After entering through the museum’s lobby, the installation’s overall organization depends on visitors proceeding clockwise through eight galleries and ending at the gift shop.5 This procession runs in roughly chronological order, beginning with the Virginia Company’s organization and purposes prior to embarkation and the initial establishment of the fort. More general themes make up the majority of the displays (e.g., “Life and Death,” “Trade and Industry,” “Daily Life,” “Survival”). The galleries come to a close with the section entitled “End of an Era,” when Fort James gave way to the larger settlement of Jamestown during the second quarter of the 17th century. The gallery titles found on a site plan in the lobby are not consistently repeated in the installation’s relevant sections. In general, the individual galleries are visually appealing; they contain high-quality materials, and panels and objects are sufficiently lit. Thankfully, from this reviewer’s perspective, the display galleries are not overwhelmed by music, sounds, or heavy narration. As with most history museums, the visitor finds a traditional mixture of artifacts in Plexiglas cases with identifying labels and variously scaled period images and quotations from historic documents to set the context and offer explanatory notes. Photographs of archaeological fieldwork in action accompany most gallery topics. Textual material is not overly long, sticking to basic information and interpretive points.

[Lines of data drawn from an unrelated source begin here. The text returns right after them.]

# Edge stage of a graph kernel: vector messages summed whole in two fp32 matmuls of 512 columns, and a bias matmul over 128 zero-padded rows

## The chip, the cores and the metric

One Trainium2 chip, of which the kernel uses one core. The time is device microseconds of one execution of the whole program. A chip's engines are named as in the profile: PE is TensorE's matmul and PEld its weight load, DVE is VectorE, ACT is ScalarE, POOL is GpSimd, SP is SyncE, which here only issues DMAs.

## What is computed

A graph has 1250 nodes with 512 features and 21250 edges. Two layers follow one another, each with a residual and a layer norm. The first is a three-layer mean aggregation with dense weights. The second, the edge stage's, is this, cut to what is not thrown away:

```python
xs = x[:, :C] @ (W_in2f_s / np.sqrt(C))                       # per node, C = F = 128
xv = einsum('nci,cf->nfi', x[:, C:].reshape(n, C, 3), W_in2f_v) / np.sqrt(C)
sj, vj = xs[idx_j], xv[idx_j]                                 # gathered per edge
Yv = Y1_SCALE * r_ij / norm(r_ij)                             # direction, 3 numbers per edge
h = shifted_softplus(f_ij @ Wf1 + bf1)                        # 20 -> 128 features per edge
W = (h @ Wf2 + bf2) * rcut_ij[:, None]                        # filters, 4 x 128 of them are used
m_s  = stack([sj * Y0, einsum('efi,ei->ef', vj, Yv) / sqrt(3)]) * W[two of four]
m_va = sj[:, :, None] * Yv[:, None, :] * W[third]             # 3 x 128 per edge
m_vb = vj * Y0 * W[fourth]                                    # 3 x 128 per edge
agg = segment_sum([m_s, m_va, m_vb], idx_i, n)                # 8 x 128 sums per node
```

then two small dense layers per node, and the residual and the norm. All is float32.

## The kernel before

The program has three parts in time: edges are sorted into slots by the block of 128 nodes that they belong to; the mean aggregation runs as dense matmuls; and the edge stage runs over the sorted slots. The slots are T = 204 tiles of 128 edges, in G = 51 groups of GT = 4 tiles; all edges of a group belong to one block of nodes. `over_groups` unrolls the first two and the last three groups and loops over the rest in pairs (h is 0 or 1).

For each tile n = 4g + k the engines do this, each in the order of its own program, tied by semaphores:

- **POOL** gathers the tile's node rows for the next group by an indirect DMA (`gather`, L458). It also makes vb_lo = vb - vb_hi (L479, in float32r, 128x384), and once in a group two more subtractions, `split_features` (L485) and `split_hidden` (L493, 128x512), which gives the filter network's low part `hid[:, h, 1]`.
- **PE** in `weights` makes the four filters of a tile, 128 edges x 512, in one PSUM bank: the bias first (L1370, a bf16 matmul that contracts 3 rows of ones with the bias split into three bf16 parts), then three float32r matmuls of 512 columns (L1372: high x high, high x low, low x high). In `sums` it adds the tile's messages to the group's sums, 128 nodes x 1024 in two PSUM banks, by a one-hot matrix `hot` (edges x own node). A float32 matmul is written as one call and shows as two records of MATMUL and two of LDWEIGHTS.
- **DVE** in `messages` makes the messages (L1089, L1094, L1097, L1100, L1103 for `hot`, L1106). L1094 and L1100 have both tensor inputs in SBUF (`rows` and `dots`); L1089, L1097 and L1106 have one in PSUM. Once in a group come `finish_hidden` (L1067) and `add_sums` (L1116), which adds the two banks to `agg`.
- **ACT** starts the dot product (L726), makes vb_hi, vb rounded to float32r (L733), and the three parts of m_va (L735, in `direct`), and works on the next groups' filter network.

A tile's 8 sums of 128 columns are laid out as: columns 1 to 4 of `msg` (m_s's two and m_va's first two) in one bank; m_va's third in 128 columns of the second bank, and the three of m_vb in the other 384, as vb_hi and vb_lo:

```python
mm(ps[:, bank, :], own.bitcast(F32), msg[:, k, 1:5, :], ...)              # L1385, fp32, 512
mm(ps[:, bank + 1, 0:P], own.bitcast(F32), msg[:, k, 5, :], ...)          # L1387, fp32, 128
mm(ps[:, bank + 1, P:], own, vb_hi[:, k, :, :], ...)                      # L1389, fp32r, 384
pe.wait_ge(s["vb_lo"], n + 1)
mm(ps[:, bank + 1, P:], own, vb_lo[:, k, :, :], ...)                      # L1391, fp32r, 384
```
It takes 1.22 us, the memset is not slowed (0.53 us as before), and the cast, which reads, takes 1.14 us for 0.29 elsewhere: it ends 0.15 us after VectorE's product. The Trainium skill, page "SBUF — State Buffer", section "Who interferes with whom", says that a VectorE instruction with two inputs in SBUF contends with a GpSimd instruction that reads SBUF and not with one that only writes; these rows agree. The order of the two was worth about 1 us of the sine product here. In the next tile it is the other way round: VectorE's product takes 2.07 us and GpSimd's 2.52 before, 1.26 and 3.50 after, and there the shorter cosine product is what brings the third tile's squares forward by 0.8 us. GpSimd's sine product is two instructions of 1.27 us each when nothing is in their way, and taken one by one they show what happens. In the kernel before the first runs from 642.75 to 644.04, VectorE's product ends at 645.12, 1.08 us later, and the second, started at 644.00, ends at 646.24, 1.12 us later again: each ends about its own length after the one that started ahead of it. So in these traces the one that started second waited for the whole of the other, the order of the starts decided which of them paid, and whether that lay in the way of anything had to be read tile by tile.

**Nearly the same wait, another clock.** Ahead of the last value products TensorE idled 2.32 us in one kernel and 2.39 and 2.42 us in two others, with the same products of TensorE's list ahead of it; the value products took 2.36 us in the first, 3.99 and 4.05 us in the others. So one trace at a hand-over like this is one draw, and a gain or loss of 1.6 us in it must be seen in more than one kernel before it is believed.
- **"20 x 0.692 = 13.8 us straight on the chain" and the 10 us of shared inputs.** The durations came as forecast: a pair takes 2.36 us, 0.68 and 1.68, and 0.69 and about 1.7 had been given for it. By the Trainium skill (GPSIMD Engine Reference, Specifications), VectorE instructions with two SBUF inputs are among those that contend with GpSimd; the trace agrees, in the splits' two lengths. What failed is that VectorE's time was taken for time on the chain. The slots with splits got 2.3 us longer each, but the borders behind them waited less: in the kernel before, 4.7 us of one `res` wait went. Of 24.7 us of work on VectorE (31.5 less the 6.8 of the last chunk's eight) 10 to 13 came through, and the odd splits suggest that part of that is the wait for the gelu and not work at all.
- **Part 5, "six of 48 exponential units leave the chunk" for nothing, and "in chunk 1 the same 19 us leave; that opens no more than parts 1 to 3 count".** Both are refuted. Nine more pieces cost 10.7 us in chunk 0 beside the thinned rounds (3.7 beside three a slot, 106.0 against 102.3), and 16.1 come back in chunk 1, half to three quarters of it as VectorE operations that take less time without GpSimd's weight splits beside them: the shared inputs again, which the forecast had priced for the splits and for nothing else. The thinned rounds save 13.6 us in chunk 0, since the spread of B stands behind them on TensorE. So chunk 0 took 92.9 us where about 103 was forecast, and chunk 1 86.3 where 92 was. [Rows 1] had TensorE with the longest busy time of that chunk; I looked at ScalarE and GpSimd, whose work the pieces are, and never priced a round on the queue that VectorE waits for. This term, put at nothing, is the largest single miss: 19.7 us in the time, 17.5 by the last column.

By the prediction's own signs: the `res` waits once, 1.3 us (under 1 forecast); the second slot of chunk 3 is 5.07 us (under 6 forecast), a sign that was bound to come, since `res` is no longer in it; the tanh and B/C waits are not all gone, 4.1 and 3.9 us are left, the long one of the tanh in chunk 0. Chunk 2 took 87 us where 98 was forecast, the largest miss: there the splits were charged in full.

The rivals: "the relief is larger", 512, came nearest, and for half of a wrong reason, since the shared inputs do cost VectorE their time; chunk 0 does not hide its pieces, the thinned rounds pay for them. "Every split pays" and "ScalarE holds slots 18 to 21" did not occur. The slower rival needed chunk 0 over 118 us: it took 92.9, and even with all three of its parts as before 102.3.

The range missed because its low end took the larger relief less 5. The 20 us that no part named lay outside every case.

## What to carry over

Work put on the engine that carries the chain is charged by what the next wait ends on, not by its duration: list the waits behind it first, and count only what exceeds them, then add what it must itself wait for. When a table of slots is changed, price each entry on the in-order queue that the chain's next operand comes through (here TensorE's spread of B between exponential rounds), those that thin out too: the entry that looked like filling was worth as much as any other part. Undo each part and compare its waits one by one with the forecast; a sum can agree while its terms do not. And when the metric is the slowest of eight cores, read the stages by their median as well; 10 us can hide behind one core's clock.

While scholars and archaeologists may be disappointed by the lack of broader discussion, more detailed analysis, and comparisons with other early colonial settlements and contact-period encounters, one should keep in mind the Archaearium’s primary audience: the general public. During my multiple visits, the public seemed to be pleased and to find the artifacts and information entertaining, educational, and compelling. Most visitors only know the broadest and most basic outlines of the Jamestown story, so the installation accomplishes the essential task of developing a more nuanced and detailed interpretation of Jamestown’s early years and the settler’s living conditions, activities, social aspirations, and intentions. Visitors learn about archaeological methods and concerns in concert with the artifacts on display and within the context of the galleries’ topics. Recovering artifacts and gathering information involves controlled excavation, screening, mapping, and photography. Similarly, putting artifacts in a cultural context and interpreting their use and meaning requires archaeologists to conduct background research on a variety of issues, whether social history, architecture, coffin construction, or artisans’ trades. Other display panels bring artifact preservation and conservation into play.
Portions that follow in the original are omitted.